一方的すぎる態度だが、何を言い返しても無駄に怒らせそうで、ウビルクはどうすべきか真剣に悩んだ。悩んで、ふと思う。
「ちょーっとお聞きしたいんですが……足が不自由で、おそらくは戦うこともできないだろうお嬢さん、どうして生きていられるんです?」
「あんた、ケンカ売ってんの!?」
「あー、違う、今のは間違いました。ぼかぁ、お嬢さんを悪く言いたいわけじゃーなくてですね……」
目を剥いて、窓から身を乗り出してくる女性に、ウビルクは両手を上げて謝った。謝りながら、本当に言いたかったことを頭の中で組み立てる。
この状況下、戦士たちが行き交う大要塞で、役立てもしない体の不自由な女。
「そんなお嬢さんはどうして、そうやってやれることを探せるんです?」
「そんなの、何もしないでいたら居心地悪いからに決まってんでしょ!」
「――――」
身も蓋もない怒声が投げ返されて、ウビルクはビックリした。
そのビックリしたウビルクに、彼女は「ああもうっ」と苛立たしげに指の爪を噛む。噛みながら、ウビルクを親の仇のように見据え、
「……私ね、この戦いで婚約者が死んだのよ。わざわざ私を助けにきて、死んだの」
「……そーれは、辛かったでしょうね」
「知ったようなこと言わないで。っていうか、あんただけじゃないけど。知ったようなこと、みんな言うけど、余計なお世話よ。でもね」
「でも?」
「車椅子の女がうじうじめそめそと、役立たずのままでいたらどう思われる? ああ、あんなのに構ったから婚約者は死んだんだって、トッドが馬鹿にされるのよ」
わなわなと声と唇を震わせ、怒りの眼差しに涙を浮かべながら女性が言う。
その、説明もなしに飛び出したのが婚約者の名前だろうか。彼女が口にしたのは紛うことなき被害妄想だ。だが、脚色はひどいが、現実を言い当ててもいた。
事情を知らず、彼女と婚約者の関係を知らず、他人事として一時だけ彼女と人生がすれ違えば、そうした哀れみを女性に抱くものが大半だろう。
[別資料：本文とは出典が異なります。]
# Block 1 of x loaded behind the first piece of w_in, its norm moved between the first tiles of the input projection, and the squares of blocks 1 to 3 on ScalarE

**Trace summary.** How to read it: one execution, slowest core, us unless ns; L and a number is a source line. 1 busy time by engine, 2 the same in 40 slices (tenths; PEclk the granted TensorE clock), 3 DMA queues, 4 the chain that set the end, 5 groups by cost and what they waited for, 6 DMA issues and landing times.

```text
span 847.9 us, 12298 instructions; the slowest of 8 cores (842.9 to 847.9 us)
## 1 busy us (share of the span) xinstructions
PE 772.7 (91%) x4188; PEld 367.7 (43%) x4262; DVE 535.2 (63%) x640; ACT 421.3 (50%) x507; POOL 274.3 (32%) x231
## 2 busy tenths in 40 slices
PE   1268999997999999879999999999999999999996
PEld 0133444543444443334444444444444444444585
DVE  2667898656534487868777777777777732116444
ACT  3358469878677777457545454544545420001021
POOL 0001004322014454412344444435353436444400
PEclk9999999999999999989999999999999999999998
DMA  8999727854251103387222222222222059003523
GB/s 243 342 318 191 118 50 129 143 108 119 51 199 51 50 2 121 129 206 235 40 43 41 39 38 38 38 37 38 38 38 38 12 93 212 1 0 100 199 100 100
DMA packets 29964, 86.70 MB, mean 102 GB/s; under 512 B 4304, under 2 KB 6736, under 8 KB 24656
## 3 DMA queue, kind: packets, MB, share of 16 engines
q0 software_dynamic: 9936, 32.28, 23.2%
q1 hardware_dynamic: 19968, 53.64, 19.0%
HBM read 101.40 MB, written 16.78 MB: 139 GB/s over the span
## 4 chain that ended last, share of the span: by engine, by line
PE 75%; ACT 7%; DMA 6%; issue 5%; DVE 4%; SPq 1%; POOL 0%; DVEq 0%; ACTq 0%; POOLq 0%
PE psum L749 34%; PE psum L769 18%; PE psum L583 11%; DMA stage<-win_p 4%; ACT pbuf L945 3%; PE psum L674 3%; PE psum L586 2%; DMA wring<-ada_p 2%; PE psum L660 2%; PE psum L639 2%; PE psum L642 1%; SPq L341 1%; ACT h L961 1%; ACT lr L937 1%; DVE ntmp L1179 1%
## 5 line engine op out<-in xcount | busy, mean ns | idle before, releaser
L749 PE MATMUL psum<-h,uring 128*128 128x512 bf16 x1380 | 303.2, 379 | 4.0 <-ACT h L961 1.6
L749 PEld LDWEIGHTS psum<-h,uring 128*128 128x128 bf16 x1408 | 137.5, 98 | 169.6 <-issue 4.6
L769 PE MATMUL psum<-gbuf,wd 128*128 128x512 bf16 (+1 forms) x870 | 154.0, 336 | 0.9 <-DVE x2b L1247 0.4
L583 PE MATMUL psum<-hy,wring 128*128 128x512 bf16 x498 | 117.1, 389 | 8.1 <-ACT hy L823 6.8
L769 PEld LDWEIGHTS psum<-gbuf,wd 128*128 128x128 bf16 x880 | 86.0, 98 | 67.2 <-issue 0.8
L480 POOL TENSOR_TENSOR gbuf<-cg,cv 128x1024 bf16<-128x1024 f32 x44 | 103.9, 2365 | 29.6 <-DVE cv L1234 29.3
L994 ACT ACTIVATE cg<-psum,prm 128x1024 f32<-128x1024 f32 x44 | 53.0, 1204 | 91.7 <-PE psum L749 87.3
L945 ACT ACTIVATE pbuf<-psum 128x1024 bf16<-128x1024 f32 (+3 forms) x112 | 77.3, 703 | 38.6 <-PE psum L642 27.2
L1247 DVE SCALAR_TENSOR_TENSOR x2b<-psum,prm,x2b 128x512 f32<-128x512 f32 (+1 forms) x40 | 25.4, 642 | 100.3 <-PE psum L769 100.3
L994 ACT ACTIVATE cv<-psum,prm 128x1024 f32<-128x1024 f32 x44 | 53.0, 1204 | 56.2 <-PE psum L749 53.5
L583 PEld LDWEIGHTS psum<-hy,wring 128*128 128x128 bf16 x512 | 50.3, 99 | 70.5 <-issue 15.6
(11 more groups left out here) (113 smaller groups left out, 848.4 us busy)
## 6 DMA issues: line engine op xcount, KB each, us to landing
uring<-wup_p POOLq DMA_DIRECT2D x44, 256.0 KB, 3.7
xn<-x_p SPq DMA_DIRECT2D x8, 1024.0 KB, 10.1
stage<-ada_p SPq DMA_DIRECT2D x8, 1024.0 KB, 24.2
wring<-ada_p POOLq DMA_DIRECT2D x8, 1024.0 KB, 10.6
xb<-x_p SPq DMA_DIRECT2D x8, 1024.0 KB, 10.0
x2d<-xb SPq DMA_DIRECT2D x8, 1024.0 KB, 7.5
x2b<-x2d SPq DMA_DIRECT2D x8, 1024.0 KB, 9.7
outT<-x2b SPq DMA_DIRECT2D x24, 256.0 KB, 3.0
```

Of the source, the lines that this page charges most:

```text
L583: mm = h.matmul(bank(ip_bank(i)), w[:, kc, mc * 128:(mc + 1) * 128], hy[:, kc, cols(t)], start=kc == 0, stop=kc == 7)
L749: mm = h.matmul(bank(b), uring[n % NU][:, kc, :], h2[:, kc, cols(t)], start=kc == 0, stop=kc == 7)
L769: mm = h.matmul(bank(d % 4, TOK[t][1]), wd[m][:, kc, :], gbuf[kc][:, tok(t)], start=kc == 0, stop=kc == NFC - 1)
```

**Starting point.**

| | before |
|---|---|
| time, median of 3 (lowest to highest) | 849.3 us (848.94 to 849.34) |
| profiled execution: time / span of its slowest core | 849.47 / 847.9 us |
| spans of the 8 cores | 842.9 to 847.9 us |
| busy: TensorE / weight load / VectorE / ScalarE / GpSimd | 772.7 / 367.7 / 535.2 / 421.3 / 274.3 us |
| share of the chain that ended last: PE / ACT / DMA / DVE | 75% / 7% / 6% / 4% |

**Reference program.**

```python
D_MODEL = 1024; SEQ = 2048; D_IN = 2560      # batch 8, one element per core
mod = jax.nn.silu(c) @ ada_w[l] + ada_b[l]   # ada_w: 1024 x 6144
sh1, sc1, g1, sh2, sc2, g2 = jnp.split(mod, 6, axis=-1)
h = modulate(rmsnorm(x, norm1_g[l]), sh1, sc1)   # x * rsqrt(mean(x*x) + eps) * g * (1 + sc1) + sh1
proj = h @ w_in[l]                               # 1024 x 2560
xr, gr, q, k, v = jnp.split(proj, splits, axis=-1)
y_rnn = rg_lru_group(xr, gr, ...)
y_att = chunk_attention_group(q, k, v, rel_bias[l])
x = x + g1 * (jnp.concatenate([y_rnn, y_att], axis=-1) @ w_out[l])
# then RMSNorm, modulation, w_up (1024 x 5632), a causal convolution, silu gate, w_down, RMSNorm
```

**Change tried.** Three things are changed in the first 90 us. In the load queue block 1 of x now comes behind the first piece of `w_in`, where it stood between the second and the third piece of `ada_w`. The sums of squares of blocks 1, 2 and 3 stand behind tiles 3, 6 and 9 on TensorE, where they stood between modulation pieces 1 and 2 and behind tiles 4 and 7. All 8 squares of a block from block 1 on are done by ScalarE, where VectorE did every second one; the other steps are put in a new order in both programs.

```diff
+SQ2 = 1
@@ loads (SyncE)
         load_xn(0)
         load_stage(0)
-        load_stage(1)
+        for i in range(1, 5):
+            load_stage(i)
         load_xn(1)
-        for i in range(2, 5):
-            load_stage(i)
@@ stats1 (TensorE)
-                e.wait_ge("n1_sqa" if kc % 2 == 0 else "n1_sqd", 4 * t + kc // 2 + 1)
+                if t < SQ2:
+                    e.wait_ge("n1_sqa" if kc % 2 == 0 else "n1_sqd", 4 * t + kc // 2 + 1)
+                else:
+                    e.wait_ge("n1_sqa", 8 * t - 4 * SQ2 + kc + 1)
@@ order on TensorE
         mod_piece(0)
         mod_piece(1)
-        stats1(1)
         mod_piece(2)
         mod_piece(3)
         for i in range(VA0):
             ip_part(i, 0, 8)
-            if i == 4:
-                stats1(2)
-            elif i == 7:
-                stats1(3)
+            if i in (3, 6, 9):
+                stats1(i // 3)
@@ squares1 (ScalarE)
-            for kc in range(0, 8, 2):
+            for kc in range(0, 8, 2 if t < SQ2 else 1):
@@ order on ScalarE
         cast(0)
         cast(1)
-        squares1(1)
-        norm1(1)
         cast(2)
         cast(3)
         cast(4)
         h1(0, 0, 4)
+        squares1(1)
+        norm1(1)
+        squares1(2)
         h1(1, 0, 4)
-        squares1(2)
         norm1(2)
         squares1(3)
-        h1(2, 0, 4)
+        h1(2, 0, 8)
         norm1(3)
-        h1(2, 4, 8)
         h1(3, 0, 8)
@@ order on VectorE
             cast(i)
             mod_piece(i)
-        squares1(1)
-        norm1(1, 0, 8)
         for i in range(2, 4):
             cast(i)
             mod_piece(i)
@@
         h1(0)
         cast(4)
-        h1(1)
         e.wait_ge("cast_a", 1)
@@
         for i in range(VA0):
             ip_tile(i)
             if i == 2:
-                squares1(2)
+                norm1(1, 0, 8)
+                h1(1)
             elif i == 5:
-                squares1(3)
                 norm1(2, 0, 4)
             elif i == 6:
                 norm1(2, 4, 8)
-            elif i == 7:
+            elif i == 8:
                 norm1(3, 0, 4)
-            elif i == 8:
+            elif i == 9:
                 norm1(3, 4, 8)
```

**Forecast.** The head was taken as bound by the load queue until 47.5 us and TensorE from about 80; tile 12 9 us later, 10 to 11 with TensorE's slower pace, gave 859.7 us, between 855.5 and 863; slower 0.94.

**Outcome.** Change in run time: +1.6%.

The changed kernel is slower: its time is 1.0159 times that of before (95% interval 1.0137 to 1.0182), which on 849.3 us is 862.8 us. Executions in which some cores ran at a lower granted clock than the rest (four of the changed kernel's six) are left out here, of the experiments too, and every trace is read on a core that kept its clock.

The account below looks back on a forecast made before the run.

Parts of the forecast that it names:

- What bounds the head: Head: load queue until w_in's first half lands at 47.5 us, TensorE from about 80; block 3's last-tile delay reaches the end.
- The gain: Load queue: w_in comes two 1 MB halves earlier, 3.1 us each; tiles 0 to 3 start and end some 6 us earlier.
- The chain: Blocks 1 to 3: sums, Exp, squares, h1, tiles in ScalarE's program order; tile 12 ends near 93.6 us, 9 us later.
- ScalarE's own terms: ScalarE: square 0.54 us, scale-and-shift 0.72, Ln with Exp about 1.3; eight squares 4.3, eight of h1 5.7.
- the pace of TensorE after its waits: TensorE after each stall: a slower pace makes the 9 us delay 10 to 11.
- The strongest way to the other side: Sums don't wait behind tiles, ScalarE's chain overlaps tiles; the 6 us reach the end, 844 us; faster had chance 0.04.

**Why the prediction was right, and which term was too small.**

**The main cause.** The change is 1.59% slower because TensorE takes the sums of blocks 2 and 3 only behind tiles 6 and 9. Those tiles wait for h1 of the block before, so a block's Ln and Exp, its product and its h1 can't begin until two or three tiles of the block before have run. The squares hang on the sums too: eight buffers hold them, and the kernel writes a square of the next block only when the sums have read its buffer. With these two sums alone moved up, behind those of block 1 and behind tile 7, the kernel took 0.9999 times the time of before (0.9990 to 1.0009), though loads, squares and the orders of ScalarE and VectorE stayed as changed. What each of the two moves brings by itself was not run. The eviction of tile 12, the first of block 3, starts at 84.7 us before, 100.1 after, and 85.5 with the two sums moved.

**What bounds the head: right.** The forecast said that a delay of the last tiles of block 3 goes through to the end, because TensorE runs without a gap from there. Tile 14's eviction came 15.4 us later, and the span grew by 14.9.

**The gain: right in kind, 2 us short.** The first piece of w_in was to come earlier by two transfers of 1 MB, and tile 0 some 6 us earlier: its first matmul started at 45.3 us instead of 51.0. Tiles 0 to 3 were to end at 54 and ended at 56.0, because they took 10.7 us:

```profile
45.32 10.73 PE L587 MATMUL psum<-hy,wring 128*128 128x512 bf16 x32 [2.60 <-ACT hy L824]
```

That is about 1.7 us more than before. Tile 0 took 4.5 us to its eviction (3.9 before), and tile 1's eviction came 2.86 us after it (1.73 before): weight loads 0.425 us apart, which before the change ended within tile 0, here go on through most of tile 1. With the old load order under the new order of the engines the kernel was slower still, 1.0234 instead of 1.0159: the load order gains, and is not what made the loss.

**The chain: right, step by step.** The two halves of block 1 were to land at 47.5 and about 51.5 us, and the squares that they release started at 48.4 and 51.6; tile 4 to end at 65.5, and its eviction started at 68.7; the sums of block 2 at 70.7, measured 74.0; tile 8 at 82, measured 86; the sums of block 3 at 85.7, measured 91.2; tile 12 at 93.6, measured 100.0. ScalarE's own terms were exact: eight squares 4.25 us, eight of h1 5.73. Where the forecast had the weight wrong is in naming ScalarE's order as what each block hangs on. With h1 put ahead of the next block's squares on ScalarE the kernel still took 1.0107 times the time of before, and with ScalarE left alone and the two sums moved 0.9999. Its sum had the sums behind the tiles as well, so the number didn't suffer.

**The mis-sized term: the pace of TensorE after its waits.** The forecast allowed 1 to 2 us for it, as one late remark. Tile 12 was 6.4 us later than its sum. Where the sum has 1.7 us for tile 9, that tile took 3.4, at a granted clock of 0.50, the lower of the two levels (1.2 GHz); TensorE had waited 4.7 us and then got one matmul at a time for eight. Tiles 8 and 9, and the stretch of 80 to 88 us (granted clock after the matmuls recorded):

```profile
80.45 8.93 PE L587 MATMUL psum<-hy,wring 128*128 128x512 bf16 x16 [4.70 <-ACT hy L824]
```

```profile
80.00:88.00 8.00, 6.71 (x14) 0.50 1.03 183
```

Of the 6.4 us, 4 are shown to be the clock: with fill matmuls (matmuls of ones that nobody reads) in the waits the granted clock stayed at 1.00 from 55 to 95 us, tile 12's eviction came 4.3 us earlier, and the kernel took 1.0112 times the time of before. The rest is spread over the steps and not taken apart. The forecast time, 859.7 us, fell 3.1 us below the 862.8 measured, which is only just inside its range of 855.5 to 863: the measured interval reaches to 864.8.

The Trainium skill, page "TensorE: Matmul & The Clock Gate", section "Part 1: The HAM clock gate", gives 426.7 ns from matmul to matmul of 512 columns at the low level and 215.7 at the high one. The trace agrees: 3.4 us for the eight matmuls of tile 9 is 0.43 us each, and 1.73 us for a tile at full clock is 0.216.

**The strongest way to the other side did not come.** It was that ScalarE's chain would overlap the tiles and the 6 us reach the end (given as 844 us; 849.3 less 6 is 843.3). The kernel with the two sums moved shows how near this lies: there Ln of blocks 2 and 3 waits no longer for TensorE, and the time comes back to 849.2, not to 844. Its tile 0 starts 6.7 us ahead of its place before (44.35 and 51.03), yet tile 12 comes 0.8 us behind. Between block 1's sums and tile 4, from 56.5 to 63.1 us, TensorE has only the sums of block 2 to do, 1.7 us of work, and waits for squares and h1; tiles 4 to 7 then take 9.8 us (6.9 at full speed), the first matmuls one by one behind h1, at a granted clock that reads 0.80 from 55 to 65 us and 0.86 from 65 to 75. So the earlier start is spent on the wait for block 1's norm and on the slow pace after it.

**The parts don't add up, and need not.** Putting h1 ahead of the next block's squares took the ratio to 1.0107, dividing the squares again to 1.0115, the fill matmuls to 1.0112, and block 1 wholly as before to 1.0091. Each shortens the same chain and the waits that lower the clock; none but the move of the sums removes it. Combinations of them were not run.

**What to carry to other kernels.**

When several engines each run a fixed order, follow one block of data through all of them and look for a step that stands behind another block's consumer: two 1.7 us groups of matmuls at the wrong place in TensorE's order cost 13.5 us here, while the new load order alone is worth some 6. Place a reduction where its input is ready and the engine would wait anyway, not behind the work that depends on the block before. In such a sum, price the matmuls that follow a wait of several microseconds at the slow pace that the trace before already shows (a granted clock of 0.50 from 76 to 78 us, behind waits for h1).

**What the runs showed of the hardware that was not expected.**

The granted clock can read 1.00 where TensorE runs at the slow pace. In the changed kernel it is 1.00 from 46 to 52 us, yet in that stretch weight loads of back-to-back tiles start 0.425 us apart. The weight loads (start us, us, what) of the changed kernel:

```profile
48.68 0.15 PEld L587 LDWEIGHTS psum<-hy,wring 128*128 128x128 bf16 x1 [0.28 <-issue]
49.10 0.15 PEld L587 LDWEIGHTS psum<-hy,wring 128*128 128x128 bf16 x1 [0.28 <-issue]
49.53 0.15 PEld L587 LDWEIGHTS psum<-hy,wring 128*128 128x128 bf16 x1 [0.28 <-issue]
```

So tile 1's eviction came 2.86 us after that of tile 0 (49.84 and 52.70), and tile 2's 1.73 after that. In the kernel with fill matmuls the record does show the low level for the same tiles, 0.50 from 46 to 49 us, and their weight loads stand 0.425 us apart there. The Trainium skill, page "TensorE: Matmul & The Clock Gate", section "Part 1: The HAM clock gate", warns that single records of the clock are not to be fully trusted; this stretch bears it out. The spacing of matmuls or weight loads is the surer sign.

「哀れみなんかいらない。わ、私が少しでも堂々としてれば、ちょっとでもできる仕事があれば、あのバカが、あのバカを知らない連中に見下されないで済むの」
「――――」
「私は、堂々と生きてやる」
歯を食い縛り、目に涙を浮かべて、痛々しく声を震わせながら、彼女はそう言った。そう言って、彼女は改めて、その潤んだ瞳でウビルクを睨んだ。
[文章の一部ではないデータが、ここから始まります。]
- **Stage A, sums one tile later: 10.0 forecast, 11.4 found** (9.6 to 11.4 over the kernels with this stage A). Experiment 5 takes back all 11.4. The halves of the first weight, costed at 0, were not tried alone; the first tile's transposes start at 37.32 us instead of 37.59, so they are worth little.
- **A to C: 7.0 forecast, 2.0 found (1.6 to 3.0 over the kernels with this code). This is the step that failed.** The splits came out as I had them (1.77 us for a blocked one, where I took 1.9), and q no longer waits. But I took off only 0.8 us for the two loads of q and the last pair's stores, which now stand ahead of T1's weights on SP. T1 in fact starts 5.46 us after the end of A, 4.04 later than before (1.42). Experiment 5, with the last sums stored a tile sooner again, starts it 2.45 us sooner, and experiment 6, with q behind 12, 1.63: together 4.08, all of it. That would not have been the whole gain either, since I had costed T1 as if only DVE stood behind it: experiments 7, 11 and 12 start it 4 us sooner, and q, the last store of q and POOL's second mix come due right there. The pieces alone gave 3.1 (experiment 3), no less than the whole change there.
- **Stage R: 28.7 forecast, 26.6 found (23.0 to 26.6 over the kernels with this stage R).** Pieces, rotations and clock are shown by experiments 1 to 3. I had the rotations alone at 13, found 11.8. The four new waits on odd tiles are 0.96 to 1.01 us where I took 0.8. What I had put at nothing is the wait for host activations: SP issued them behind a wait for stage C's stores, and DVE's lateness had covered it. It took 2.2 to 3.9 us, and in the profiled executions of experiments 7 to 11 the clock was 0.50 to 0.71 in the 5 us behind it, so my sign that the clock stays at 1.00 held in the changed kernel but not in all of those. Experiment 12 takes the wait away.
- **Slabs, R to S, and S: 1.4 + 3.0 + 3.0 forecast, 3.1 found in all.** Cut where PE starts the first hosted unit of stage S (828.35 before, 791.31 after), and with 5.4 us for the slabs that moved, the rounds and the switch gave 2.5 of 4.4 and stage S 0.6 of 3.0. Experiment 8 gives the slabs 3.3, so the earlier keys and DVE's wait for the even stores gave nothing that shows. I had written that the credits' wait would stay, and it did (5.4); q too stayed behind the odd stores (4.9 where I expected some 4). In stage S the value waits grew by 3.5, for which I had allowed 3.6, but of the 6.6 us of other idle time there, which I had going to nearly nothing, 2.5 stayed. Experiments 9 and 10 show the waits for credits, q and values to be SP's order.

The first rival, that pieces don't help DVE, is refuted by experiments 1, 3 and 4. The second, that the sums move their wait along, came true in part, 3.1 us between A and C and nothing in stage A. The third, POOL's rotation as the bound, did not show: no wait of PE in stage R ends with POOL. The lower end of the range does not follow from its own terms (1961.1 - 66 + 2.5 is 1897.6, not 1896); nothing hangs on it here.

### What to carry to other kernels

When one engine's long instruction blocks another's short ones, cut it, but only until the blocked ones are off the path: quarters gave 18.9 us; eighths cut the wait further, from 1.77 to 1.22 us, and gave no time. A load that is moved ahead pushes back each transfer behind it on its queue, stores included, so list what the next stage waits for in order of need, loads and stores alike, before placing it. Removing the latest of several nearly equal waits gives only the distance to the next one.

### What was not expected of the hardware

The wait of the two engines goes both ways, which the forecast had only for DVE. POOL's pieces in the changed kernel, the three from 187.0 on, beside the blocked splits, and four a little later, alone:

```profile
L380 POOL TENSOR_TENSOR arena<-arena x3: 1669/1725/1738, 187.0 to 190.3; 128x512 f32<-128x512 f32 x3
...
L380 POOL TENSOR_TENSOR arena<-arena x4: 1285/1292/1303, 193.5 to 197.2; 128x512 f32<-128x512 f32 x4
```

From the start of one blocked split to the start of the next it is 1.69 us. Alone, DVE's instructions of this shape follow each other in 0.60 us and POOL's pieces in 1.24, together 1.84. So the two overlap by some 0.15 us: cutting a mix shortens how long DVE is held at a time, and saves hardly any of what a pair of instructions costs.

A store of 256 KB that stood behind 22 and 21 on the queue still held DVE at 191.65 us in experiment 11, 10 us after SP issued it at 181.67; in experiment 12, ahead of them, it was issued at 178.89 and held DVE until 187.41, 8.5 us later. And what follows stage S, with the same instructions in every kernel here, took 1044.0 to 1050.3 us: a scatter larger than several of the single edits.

ビシッと、高低差のある位置から彼女は指を突き付けて、
「わ、わかったら、仕事探して働きなさいよ。あんた、車椅子の女以下なの?」
それは発破をかけるためなのか、それとも純粋に口が悪いだけなのか。女性の名前すら知らないウビルクには、その真意はわからなかった。
わからなかったが、彼女が己にどんな生き方を定めているのかは十分に伝わった。
そしてそれは――、
「立派でーすね、お嬢さん。あなたは、帝国が滅びる理由を一個、殺したんですから」
『星詠み』でなくなったウビルクを、本当の意味で天命から解放する切っ掛けになった。
△▼△▼△▼△
「そんなわけわかんないこと言って、こっちを煙に巻こうとしたのよ、その男。まぁ、そのあとでちゃんと砦の兵士に仕事もらいにいったみたいだけど……」
憤懣やる方無しと、そう鼻息を荒くしているカチュアの隣を歩きながら、レムは彼女が注意したというその男の話に深々と嘆息した。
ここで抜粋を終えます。